Tomgram: Engelhardt, Resurrecting My Parents From the Dead for Election 2016 | TomDispatch
To say that this is the election from hell is to insult hell.
There’s been nothing like this since Washington forded the Rubicon or Trump crossed the Delaware or delivered the Gettysburg Address (you know, the one that began “Four score and eleven women ago…”) — or pick your own seminal moment in American history.
Billions of words, that face, those gestures, the endless insults, the abused women and the emails, the 24/7 spectacle of it all… Whatever happens on Election Day, let’s accept one reality: we’re in a new political era in this country. We just haven’t quite taken it in. Not really.
Forget Donald Trump.
Doh! Why did I write that? Who could possibly forget the first presidential candidate in our history preemptively unwilling to accept election results? (Even the South in 1860 accepted the election of Abraham Lincoln before trying to wave goodbye to the Union.) Who could forget the man who claimed that abortions could take place on the day of or the day before actual birth? Who could forget the man who claimed in front of an audience of nearly 72 million Americans that he had never met the women who accused him of sexual aggression and abuse, including the People magazine reporter who interviewed him? Who could forget the candidate who proudly cited his positive polling results at rallies and in tweets, month after month, before (when those same polls turned against him) discovering that they were all “rigged”?
Whatever you think of The Donald, who in the world — and I mean the whole wide world (including the Iranians) — could possibly forget him or the election he’s stalked so ominously? When you think of him, however, don’t make him the cause of American political dysfunction. He’s just the bizarre, disturbed, and disturbing symptom of the transformation of the American political system.

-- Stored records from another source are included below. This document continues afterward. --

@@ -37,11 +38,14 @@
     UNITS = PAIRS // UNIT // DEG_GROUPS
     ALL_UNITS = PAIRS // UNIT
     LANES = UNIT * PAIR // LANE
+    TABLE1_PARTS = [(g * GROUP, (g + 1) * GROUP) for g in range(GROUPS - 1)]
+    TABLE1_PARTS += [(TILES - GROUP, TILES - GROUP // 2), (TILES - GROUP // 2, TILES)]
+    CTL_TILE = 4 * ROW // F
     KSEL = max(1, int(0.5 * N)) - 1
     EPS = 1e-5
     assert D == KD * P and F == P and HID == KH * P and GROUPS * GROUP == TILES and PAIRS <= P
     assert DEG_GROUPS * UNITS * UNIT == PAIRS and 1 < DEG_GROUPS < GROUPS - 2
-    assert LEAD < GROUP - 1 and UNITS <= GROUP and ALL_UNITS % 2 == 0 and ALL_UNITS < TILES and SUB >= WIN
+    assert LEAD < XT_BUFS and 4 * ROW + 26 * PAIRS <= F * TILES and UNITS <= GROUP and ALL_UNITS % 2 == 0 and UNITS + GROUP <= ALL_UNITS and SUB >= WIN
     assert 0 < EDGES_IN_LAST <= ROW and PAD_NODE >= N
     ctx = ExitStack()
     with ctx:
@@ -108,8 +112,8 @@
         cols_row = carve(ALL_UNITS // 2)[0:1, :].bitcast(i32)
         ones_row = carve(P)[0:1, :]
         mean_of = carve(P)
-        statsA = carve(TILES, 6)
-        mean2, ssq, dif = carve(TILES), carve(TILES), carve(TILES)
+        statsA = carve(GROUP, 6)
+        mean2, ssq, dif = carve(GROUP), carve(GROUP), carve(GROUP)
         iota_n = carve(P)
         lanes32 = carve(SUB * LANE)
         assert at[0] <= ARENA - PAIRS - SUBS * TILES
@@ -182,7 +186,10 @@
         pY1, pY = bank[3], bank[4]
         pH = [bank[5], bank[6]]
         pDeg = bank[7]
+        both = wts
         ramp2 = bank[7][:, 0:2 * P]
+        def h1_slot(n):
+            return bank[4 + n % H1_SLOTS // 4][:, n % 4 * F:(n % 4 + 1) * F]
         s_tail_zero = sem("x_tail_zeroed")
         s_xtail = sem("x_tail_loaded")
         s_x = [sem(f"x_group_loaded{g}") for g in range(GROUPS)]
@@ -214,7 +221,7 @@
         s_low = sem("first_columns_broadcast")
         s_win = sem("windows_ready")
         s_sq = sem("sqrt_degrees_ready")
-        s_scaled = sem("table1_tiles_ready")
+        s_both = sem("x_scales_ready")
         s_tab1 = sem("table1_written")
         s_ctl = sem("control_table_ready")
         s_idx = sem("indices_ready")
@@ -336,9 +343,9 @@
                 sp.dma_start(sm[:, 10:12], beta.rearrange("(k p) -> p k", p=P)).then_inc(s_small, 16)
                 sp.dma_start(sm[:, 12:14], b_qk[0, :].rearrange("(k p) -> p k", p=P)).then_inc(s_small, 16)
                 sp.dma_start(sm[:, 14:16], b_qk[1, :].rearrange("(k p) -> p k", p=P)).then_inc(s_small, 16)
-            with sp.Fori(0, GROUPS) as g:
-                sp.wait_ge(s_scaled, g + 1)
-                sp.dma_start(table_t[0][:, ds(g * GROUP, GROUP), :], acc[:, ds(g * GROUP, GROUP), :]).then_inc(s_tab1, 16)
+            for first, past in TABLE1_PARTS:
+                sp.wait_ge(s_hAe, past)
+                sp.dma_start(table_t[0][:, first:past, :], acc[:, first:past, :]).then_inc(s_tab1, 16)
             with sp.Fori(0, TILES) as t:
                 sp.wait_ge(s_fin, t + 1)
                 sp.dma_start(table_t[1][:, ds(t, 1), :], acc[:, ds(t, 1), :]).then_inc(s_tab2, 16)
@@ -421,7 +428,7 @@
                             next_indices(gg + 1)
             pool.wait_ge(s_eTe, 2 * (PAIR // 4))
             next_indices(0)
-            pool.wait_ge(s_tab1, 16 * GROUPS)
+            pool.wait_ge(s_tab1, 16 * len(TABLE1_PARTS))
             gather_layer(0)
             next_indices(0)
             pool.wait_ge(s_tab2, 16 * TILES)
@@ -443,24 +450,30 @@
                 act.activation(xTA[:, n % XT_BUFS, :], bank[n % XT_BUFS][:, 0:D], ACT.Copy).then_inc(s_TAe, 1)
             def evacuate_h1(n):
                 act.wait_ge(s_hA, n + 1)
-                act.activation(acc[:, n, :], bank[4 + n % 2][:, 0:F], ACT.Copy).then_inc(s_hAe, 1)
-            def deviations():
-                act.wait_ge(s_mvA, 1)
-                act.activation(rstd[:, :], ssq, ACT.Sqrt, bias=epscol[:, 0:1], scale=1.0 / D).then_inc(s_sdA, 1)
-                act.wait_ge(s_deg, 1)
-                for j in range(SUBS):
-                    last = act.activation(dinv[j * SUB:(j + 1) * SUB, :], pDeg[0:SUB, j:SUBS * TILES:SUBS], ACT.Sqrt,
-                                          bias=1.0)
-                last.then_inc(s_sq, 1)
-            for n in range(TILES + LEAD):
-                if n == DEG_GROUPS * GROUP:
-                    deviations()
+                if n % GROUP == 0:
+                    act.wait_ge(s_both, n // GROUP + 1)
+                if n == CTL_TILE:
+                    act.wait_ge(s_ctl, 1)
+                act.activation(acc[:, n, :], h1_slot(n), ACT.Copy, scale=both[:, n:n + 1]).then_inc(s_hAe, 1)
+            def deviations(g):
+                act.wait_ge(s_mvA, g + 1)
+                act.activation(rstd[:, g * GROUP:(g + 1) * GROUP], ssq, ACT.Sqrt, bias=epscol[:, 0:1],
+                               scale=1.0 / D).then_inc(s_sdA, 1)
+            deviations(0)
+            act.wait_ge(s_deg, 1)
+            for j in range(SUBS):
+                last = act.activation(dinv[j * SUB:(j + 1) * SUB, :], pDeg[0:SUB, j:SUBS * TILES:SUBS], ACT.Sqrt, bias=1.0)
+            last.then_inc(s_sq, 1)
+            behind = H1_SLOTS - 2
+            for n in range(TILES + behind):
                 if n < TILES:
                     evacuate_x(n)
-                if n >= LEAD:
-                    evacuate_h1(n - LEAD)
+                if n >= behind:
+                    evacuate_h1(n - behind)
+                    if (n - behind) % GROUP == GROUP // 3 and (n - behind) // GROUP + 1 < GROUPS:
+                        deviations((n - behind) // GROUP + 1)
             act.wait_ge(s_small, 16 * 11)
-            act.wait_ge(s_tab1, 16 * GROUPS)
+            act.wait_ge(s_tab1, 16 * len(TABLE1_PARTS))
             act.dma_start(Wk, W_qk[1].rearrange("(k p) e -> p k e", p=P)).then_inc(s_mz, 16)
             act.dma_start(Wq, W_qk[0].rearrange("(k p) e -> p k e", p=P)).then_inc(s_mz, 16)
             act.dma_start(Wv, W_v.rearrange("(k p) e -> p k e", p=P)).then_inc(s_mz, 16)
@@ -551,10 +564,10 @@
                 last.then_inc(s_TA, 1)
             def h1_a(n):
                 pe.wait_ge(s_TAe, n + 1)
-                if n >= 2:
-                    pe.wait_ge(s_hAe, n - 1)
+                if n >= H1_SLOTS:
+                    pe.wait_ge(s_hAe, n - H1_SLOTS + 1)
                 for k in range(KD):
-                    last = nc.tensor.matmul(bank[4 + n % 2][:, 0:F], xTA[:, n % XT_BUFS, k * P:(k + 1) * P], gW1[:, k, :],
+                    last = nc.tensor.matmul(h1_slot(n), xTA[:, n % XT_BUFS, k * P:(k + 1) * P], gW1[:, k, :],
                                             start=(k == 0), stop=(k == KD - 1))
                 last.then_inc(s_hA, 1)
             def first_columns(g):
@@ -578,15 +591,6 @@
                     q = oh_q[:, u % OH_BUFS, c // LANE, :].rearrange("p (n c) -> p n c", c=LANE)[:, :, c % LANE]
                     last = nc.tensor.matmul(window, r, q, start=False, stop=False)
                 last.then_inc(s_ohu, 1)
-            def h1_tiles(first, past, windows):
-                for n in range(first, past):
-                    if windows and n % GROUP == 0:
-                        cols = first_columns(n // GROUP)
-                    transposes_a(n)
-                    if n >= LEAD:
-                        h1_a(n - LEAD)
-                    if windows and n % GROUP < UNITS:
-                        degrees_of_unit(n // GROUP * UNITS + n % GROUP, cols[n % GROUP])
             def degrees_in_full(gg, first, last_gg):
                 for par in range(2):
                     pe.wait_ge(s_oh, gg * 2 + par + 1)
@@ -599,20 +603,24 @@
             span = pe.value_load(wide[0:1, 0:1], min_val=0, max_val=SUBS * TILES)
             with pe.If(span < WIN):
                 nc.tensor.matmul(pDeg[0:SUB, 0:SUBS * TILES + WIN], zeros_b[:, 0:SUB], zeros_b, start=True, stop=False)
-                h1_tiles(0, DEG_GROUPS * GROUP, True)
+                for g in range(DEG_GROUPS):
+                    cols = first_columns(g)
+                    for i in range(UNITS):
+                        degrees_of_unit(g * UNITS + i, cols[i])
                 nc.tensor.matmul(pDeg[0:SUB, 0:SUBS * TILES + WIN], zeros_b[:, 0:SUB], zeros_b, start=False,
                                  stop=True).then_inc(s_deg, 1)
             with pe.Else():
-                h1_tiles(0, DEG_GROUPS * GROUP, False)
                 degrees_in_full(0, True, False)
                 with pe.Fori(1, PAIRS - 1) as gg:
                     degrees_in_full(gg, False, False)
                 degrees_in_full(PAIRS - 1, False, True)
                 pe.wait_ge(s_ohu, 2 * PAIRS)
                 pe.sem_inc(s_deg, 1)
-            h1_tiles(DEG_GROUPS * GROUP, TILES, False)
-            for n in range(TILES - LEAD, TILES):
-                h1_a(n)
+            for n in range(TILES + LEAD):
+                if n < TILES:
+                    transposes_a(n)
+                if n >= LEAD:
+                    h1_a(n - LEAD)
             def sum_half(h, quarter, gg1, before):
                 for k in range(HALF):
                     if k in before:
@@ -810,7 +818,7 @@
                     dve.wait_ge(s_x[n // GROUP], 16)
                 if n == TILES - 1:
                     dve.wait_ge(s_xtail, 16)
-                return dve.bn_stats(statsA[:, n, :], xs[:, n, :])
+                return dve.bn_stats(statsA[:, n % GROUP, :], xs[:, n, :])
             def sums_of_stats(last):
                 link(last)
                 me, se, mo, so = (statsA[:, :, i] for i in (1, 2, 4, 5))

Admittedly, he is a one-of-a-kind “politician,” even among his associates in surging right-wing nationalist and anti-whatever movements globally. He makes France’s Marine Le Pen seem like the soul of rationality and Philippine President Rodrigo Duterte look like a master tactician of our age. But what truly makes Donald Trump and this election season fascinating and confounding is that we’re not just talking about the presidency of a country, but of the country. The United States remains the great imperial state on Planet Earth in terms of the reach of its military and the power of its economy and culture to influence the workings of everything just about everywhere. And yet, based on the last strange year of election campaigning, it’s hard not to think that something — and not just The Donald — is unnervingly amiss on Planet America.